About a year ago, Cyrusoft, maker of a (not that great) email program called Mulberry, closed its doors and liquidated. This was likely because large portions of the commodity software market are now free (or at least bundled with other things people need) -- in the past, there was a time many people paid for their browser (I never did), their email client (I paid $40 for PMMail for OS/2), and various other things. Whether it's Microsoft's plot to knock out aplication software markets that changed this or the work of the open source community, those times are long past, and a commercial email program with a shoddy interface, trying to compete with Outlook Express, Mail.app, or the next-generation webmails, is simply doomed. Programs are labours of love (or they can be) -- very recently, the original developer of Mulberry dug up the cash to buy the software rights from the creditors on the corpse of the company, and he's offering it for free. Having occasionally been close to people in similar situations, I can say that he's lucky that the creditors were willing to deal with him -- I've seen people who had high aspirations to de-business-ise their work after a company fails only to have it tied up for many years afterwards. In one sense, I've always felt it was their fault -- getting one's ideas too close to business-types is a recipe for disaster, but, like watching a lifelong smoker wheeze painfully, some part of me did feel bad for them.

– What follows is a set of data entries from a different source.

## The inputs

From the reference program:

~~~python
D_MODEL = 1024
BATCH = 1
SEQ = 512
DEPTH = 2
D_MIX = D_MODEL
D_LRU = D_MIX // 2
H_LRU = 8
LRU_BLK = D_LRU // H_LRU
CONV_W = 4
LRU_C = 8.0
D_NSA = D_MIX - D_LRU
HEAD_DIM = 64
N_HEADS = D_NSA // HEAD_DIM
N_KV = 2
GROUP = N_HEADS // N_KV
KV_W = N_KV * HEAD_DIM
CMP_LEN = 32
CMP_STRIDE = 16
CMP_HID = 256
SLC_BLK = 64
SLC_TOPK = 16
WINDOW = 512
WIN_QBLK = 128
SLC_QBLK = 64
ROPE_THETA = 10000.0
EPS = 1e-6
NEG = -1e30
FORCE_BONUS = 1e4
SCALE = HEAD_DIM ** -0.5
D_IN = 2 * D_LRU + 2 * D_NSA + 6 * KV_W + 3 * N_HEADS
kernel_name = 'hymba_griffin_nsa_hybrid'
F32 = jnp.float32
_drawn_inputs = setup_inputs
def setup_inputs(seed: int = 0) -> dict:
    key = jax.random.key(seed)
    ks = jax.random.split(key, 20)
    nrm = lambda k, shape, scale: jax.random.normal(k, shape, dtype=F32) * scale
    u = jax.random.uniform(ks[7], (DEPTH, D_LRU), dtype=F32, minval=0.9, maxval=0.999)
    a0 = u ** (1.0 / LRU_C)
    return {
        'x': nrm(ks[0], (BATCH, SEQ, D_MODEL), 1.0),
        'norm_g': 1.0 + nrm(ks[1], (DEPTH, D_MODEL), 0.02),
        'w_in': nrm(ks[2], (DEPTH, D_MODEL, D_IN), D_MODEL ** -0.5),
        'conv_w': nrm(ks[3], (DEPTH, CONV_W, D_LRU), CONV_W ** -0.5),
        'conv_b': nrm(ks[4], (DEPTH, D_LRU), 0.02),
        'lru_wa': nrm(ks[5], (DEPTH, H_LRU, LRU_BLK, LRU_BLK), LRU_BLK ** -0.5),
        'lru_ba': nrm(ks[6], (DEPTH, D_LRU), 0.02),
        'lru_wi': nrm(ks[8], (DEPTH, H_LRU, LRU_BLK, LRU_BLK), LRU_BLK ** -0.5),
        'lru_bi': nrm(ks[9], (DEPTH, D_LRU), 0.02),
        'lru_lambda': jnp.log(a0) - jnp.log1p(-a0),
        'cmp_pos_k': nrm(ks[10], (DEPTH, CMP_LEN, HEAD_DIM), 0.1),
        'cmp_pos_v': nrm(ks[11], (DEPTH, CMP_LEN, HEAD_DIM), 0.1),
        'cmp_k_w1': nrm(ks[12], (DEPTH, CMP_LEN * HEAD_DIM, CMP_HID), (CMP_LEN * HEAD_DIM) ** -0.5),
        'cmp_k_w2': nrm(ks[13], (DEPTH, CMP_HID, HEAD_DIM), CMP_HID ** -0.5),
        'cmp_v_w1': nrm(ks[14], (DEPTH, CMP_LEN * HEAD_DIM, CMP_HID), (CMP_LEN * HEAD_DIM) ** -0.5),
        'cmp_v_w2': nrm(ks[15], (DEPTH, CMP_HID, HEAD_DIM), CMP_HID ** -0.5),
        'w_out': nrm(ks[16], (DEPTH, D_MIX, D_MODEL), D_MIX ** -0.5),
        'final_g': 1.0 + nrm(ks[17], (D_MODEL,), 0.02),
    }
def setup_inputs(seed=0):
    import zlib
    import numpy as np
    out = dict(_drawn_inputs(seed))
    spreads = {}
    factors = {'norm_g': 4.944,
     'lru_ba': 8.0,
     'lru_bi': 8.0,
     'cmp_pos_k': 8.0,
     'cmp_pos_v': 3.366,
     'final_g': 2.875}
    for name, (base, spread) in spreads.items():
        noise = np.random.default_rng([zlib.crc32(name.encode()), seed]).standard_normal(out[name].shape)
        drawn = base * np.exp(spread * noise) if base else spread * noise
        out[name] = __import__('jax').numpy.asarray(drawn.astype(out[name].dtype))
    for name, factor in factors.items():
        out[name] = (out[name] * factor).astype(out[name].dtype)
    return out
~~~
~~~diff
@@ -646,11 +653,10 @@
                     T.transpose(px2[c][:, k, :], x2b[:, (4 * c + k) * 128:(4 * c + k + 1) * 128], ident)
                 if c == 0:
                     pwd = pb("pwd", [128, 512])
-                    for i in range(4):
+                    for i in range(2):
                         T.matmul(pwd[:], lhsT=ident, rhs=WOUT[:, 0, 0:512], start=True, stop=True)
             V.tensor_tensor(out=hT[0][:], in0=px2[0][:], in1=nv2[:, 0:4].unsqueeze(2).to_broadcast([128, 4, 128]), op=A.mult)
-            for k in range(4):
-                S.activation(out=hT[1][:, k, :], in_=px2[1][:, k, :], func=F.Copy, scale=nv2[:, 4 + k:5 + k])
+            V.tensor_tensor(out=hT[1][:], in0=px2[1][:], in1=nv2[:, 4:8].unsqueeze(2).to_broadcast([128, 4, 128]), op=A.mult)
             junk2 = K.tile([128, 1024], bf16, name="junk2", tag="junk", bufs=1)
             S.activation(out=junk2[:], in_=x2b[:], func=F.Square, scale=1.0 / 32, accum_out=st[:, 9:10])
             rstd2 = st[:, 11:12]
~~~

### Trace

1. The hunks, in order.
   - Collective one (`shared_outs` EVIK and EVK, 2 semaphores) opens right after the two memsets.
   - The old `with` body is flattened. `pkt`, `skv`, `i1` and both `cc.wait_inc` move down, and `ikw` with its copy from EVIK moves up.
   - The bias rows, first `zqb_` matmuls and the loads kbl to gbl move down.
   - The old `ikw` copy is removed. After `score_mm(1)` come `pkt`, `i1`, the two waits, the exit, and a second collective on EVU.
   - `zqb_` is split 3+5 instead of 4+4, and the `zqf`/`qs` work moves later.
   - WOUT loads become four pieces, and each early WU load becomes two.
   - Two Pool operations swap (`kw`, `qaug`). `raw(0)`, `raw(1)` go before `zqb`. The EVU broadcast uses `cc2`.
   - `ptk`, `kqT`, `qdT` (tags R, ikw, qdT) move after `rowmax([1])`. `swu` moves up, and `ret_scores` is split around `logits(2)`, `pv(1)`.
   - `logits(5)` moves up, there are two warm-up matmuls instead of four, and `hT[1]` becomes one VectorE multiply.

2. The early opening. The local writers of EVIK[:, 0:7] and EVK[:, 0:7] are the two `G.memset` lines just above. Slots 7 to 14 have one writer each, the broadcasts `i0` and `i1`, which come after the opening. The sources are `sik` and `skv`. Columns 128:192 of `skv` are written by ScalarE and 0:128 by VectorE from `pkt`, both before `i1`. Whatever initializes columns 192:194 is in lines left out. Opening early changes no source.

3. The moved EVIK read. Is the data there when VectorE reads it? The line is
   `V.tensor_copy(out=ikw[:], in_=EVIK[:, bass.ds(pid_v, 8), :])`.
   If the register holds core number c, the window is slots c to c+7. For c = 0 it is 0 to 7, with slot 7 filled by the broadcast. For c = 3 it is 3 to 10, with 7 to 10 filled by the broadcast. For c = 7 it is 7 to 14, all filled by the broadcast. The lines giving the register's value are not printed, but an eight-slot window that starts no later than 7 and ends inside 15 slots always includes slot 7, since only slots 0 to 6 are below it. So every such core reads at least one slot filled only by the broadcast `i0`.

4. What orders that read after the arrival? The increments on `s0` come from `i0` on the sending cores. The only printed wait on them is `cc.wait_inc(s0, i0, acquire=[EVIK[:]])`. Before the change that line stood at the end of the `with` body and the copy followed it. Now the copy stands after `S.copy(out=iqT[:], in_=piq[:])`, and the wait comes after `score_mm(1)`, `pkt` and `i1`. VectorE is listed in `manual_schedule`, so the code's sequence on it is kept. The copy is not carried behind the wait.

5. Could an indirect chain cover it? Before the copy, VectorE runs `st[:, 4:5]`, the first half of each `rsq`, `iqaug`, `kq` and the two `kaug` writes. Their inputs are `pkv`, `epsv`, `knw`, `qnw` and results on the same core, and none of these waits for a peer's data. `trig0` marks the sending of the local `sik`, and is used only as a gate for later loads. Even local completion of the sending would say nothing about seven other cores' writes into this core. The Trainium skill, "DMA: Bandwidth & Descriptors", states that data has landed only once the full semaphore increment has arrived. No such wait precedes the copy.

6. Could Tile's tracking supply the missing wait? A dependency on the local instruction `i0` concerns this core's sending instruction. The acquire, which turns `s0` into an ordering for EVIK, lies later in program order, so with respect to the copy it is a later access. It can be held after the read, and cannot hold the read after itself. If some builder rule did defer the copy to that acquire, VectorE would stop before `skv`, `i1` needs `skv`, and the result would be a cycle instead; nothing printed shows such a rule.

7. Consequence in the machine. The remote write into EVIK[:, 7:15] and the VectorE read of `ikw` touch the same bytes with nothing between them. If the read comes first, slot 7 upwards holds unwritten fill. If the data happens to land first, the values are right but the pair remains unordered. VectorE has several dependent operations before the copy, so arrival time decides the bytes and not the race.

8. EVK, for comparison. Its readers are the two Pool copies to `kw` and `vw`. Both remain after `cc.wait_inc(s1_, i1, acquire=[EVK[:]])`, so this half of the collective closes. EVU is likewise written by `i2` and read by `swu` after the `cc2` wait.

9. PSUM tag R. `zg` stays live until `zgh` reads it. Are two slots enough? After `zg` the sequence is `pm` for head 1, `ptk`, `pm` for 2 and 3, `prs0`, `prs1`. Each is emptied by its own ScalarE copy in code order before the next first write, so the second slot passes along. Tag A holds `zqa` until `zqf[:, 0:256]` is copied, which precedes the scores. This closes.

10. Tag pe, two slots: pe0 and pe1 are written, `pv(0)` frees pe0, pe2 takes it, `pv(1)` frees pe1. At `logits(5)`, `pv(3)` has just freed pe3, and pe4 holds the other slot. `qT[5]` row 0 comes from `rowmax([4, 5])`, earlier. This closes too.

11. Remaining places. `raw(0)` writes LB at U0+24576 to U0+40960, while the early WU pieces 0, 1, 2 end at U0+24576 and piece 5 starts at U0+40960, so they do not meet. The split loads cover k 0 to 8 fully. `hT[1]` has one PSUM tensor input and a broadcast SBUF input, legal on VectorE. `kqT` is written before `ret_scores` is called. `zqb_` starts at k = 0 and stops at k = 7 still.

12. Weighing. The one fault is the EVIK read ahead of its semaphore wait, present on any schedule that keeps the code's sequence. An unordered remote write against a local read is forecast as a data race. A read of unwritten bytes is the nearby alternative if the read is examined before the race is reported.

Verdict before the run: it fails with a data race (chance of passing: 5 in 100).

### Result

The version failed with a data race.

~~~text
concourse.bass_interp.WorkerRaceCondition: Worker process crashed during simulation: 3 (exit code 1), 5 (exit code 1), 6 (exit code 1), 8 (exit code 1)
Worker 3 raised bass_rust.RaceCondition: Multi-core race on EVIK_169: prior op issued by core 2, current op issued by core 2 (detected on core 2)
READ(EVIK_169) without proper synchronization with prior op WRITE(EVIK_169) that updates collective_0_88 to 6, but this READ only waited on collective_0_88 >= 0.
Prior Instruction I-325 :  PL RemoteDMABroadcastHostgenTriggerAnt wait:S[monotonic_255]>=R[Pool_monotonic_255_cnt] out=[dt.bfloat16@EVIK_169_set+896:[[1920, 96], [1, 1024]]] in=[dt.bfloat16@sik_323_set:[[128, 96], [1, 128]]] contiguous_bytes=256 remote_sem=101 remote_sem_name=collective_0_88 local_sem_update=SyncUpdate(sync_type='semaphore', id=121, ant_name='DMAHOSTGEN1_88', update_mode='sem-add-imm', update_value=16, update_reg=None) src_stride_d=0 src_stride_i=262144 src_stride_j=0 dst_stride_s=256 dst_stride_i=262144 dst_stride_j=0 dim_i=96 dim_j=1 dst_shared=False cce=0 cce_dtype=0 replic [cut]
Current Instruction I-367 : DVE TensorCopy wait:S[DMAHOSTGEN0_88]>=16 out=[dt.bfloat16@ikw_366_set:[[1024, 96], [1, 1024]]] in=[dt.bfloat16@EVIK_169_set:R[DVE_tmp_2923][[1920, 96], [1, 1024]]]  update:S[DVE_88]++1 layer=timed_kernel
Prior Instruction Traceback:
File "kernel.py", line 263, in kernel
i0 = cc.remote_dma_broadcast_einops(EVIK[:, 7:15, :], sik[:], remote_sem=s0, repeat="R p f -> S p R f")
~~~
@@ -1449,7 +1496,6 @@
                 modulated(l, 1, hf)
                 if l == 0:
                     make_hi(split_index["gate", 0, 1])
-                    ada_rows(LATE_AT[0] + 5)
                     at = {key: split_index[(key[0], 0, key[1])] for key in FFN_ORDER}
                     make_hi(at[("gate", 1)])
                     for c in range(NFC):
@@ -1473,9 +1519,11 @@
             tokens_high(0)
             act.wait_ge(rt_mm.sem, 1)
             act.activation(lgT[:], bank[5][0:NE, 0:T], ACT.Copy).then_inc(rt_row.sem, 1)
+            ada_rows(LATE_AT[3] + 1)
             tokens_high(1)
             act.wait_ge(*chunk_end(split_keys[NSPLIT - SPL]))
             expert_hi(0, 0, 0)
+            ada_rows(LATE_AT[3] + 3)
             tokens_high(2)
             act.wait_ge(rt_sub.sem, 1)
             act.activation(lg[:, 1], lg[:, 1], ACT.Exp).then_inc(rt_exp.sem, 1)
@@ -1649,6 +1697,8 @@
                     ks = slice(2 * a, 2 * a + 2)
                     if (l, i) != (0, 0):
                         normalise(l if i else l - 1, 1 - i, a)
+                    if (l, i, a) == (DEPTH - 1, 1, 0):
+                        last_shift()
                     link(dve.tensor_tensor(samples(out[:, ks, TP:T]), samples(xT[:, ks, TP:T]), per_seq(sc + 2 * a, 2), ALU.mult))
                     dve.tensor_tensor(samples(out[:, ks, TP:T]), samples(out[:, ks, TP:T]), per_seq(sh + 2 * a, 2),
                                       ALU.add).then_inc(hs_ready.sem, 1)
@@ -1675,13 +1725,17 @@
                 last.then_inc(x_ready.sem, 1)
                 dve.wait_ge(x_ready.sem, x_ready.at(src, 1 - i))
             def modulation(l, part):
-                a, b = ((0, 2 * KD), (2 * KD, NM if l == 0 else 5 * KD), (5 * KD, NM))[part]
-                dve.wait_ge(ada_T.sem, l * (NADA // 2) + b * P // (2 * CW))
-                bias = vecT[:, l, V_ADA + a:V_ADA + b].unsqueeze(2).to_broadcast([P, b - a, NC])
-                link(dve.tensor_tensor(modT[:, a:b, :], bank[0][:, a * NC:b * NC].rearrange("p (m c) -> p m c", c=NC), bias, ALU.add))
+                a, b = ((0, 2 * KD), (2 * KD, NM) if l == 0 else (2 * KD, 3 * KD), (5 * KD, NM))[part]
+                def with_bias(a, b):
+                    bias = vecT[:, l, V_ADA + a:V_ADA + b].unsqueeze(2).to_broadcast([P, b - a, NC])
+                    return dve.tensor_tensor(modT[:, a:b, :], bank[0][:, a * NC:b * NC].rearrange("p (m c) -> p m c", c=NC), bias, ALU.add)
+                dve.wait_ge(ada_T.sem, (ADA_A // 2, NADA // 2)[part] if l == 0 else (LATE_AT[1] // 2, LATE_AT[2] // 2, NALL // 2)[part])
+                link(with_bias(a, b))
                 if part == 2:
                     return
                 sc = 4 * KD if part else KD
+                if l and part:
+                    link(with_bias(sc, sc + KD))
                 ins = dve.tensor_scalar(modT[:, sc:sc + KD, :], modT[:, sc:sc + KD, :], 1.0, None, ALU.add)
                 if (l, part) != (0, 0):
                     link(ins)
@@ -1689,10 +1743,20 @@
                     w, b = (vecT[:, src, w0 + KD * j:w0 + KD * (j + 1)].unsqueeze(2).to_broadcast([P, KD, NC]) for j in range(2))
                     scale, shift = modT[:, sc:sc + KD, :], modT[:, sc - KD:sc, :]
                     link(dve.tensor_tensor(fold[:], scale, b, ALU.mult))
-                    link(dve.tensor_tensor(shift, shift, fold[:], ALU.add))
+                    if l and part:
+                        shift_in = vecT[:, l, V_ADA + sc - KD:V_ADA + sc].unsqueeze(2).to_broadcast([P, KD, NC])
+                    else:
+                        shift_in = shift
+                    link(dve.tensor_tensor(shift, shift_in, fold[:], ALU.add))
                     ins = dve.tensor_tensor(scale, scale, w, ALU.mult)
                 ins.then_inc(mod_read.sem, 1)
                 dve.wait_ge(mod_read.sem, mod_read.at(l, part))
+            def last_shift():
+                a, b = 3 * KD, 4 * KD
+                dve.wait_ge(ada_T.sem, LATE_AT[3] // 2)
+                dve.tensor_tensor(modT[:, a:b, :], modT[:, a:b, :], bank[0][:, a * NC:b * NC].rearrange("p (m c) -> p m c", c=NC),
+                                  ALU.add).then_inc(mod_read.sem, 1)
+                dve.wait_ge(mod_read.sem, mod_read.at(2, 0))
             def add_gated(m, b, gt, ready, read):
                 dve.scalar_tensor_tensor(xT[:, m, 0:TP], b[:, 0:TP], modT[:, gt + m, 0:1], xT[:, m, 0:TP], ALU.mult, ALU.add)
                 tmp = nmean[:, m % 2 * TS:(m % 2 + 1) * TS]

Rage of the Stage Players are putting on a dark stageplay interpretation of Alice in Wonderland. I'm thinking about going to the showing on the 8th or the 9th. It sounds bizarre and interesting... their summary:
In this dark, gritty, and mature interpretation of a childhood
classic, you'll join a Catholic school girl named Alice, as she
wanders through a city of questionable virtue. Along the way, she'll
encounter a host of re-imagined, real-world counterparts to Carroll's
classic characters, including...a skater punk, a victim of
Alzheimer's Disease, a drug-addict with a smile that just won't quit,
and a dominatrix with her own bondage club.
- MC Frontalot redid his website, and has some new mp3s to download.
- On the upside, Somalia's government-less state of affairs is beginning to come to an end. On the downside, large portions of the state are coming under Sharia. On the upside, they're protecting the environment a bit from looters. I'm not sure if this is more because they don't like looters or because they actually care for nature.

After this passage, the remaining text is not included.